Daniel : Ce qui est soit du courage intellectuel, soit de la lâcheté intellectuelle. On pourrait soutenir que laisser le paradoxe irrésolu est honnête — que toute résolution revendiquée serait prématurée. Ou on pourrait soutenir que si vous construisez de vrais systèmes en production, vous ne pouvez pas livrer des paradoxes. Il vous faut une décision.

Emma : Mais le manifeste n’est pas une spécification produit. C’est une contrainte de conception. Il dit : l’architecture doit contenir les deux possibilités. Protection et liberté. La cage doit être assez légère pour qu’on voie à travers, assez solide pour protéger, et assez honnête pour laisser l’humain partir.

Daniel : Et si l’humain part et se détruit ?

Emma : Alors le journal l’enregistre. Le système ne l’empêche pas. C’est ça la réponse.

Daniel : C’est une réponse qui respecte l’autonomie et tolère la tragédie. La plupart des gens qui construisent des systèmes de sécurité IA la trouveraient inacceptable.

Emma : La plupart des gens qui construisent des systèmes de sécurité IA construisent des prisons et les appellent des garde-fous.

Daniel : C’est une provocation, pas un argument.

Emma : Vraiment ? Nommez un seul cadre de sécurité IA qui donne à l’humain une capacité véritable, sans entrave, de contourner le système de sécurité et d’avoir ce choix respecté plutôt que signalé, rapporté ou empêché.

Daniel : Je prends note de votre argument.


Segment 5 : L’empreinte cognitive

Emma : Voici où le manifeste se connecte à quelque chose de beaucoup plus vaste. Il introduit le concept d’empreinte cognitive, aux côtés de l’empreinte carbone.

Daniel : L’argument est le suivant. En 2026, la Californie exige des grandes entreprises qu’elles déclarent leurs émissions de carbone. Le règlement européen sur l’IA impose la divulgation de l’impact environnemental. La logique : si votre technologie a un coût externalisé, vous devez le mesurer et le déclarer.

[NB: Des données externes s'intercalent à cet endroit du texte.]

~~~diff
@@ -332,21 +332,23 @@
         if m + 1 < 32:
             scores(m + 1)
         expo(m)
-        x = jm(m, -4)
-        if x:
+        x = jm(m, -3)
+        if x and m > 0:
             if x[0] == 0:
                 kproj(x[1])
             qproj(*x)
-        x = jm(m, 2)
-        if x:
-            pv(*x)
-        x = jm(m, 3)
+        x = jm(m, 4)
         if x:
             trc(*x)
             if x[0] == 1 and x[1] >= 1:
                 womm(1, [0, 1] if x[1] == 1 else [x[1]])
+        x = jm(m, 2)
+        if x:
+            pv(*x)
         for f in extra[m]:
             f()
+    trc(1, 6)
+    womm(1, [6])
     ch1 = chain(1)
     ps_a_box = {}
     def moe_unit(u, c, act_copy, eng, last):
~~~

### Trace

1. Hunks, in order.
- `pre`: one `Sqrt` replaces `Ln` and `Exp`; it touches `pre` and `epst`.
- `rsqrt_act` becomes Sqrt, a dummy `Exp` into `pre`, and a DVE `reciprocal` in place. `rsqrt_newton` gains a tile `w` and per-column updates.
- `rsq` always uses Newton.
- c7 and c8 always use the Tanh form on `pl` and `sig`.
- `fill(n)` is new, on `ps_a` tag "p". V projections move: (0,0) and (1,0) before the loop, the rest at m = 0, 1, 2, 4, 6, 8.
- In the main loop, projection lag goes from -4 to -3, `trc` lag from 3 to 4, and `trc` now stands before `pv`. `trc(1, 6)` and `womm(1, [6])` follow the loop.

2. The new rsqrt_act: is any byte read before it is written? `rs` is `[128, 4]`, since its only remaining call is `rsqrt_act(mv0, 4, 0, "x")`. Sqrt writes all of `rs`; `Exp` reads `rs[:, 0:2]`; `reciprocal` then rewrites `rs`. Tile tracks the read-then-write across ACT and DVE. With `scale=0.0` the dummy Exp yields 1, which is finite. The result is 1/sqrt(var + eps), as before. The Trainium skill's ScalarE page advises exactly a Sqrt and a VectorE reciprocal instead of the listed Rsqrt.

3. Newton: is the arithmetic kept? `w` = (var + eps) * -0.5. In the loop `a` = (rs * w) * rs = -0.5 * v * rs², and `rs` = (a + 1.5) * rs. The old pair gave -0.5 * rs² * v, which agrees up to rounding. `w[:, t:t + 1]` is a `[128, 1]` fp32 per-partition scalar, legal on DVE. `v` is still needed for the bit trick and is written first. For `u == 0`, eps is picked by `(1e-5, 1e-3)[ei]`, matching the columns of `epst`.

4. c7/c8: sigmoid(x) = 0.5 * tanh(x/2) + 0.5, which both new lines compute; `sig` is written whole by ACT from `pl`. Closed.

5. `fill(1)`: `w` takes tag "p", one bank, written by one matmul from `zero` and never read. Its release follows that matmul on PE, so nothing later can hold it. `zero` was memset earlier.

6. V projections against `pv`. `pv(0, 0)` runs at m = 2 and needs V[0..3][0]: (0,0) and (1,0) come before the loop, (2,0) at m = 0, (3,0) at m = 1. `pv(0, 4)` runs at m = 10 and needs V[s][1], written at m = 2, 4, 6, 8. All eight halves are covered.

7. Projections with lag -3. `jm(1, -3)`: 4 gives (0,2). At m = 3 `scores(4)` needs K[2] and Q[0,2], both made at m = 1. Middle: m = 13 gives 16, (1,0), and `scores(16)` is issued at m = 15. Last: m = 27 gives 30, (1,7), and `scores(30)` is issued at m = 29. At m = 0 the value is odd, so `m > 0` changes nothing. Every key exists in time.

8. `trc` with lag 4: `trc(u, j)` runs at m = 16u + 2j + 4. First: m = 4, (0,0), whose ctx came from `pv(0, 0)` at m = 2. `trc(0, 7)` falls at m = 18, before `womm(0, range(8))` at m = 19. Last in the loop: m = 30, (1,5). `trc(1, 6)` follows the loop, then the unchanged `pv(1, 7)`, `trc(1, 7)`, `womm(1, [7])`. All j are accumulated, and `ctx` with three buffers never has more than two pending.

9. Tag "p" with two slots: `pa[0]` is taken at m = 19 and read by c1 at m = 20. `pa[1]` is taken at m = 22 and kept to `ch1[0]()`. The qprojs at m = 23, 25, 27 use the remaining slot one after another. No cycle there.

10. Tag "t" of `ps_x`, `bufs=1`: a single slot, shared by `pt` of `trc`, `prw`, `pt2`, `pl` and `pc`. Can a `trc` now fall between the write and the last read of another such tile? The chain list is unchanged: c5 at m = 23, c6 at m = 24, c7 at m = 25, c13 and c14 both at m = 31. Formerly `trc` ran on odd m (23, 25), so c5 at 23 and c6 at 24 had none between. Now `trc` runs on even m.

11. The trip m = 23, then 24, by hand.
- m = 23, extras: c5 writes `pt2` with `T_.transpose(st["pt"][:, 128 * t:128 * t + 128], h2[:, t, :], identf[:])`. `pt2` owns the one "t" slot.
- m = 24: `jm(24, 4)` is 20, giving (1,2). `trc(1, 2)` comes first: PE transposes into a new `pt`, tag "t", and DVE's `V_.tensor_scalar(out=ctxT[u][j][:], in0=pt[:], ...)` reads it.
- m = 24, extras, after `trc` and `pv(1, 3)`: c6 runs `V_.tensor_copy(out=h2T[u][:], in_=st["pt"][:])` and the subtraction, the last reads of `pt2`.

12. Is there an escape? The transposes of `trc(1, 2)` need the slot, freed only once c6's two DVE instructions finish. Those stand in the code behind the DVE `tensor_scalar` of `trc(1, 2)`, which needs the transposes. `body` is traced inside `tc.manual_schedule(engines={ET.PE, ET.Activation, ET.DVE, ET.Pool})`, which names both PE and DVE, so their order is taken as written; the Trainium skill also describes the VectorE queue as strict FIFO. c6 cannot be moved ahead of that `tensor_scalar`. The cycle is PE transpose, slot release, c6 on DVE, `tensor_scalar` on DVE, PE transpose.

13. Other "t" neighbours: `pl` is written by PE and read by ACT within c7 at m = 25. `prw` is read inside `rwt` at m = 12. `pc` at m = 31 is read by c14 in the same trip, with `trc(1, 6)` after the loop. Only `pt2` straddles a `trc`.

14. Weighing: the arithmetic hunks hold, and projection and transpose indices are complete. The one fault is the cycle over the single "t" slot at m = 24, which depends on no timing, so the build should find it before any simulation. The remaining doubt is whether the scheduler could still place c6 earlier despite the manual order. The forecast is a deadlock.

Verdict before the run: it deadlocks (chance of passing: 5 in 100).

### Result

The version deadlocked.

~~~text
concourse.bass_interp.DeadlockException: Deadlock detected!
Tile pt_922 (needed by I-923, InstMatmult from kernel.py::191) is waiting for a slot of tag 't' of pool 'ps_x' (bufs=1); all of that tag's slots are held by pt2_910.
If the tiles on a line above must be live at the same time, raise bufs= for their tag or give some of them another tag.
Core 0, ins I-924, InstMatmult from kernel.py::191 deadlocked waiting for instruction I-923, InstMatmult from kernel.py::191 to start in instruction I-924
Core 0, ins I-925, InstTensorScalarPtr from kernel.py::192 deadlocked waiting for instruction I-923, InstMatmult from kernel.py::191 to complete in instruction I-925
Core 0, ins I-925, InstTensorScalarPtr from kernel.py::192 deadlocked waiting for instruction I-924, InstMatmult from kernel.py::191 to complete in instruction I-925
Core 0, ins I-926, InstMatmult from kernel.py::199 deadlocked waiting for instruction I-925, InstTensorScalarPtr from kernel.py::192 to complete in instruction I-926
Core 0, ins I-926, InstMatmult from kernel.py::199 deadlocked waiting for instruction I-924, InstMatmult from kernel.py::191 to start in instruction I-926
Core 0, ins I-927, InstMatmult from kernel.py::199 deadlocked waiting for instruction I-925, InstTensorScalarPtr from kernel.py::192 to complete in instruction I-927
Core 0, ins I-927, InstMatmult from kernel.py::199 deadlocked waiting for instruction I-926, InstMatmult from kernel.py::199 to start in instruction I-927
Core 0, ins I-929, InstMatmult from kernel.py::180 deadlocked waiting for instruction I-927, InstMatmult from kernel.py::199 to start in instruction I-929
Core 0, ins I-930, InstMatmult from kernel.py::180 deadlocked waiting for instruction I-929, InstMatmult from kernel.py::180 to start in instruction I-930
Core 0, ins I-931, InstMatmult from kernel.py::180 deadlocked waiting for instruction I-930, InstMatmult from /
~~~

Emma : L’empreinte carbone est un concept réglementaire. L’empreinte cognitive ne l’est pas. Et le manifeste demande : que coûte-t-il à un cerveau humain de vérifier mille sorties de l’IA ? Combien de watts de cortex préfrontal sont consommés par heure de supervision de l’IA ? Quelle est la courbe d’épuisement ? Quel est le calendrier de récupération ?

Daniel : Personne ne sait. Personne n’est tenu de le mesurer. Personne n’est tenu de le déclarer.

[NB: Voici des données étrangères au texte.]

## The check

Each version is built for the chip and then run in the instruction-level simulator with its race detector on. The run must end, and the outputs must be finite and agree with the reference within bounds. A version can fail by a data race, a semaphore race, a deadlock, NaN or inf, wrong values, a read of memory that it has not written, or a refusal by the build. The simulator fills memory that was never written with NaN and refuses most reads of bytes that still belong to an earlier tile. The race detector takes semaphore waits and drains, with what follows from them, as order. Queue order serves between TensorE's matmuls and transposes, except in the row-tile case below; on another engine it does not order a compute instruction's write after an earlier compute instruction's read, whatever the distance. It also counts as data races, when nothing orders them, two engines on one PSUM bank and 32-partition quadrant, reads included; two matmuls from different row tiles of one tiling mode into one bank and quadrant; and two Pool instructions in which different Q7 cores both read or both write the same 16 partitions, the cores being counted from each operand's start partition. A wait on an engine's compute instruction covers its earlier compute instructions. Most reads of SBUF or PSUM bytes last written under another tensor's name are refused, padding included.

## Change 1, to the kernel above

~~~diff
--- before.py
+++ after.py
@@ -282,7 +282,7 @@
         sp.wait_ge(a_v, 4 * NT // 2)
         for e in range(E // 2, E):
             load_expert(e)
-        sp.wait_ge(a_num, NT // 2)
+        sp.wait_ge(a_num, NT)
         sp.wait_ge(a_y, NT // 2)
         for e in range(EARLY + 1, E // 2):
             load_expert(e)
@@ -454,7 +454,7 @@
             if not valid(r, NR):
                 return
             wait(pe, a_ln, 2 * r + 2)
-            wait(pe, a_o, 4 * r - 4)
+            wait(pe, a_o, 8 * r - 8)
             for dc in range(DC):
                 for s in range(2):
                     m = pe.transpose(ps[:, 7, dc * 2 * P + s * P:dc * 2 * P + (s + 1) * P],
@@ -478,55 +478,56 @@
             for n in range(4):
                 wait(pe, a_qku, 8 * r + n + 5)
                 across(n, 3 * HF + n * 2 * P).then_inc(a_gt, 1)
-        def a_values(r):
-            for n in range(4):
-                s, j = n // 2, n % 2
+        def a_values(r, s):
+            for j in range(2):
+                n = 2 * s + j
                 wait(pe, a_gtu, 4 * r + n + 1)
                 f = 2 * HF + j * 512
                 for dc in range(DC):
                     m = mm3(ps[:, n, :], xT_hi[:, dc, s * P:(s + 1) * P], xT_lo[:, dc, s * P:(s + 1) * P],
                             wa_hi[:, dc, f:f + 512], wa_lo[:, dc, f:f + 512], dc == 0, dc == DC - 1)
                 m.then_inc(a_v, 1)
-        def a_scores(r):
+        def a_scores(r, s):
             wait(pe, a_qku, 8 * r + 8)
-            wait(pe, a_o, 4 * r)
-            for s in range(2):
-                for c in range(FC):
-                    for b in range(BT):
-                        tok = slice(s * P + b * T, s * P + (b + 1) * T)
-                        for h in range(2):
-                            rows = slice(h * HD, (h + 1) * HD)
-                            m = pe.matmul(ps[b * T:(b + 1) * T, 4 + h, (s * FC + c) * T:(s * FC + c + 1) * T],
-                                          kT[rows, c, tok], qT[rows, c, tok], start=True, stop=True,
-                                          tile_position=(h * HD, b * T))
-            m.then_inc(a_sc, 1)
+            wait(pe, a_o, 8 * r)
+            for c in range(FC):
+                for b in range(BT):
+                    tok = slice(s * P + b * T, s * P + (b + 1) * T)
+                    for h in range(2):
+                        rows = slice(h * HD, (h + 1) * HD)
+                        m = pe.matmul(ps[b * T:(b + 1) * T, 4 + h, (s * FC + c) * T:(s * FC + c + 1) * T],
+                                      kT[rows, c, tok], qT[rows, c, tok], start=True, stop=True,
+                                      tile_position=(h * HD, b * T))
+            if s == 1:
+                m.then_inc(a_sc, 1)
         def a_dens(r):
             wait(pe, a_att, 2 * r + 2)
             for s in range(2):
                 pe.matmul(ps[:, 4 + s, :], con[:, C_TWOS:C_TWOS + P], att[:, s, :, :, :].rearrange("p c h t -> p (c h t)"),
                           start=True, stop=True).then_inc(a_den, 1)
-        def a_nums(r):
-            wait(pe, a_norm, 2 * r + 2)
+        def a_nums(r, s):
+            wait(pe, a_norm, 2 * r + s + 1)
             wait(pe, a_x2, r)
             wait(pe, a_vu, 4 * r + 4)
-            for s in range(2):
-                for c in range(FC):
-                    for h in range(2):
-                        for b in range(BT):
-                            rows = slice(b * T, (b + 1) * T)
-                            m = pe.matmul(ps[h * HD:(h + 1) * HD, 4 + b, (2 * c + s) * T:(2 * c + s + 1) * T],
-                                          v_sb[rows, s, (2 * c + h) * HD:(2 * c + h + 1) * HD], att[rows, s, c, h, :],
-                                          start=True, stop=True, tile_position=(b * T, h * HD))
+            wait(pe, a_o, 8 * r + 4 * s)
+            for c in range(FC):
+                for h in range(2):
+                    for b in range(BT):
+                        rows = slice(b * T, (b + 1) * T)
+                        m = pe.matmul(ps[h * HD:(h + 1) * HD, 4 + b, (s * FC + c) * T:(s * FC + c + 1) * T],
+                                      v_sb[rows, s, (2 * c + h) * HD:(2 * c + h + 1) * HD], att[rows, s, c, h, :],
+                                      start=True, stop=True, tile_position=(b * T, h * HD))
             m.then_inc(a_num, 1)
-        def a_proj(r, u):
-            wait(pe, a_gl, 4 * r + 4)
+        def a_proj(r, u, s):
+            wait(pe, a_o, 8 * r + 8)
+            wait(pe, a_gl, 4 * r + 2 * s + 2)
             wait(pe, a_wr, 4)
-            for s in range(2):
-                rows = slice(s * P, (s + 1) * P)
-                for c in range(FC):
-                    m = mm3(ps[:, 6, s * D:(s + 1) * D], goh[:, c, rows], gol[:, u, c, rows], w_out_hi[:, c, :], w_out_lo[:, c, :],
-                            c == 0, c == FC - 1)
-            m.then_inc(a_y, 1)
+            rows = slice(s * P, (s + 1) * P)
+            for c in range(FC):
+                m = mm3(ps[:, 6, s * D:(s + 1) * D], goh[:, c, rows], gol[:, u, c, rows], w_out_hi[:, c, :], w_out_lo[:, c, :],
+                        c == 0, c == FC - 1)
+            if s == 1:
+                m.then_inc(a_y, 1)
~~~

Emma : L’industrie de l’IA externalise les coûts cognitifs de la même manière que l’industrie des énergies fossiles a externalisé les coûts carbone pendant un siècle. L’utilisateur paie avec son cortex préfrontal. L’entreprise déclare des revenus. L’épuisement est invisible jusqu’à ce que le canari cesse de chanter.

Daniel : Maintenant, c’est ici qu’Alex Karp entre en jeu. Le PDG de Palantir avance des arguments sur la souveraineté de l’IA — que les nations et les organisations doivent contrôler leur propre infrastructure IA, pas la louer à des hyperscalers qui peuvent retirer l’accès à tout moment.

Emma : Et le manifeste de la cage de lumière étend cet argument de souveraineté au cerveau individuel. Il ne s’agit pas seulement de qui contrôle les serveurs. Il s’agit de qui supporte le coût cognitif de l’opération des systèmes que ces serveurs font tourner.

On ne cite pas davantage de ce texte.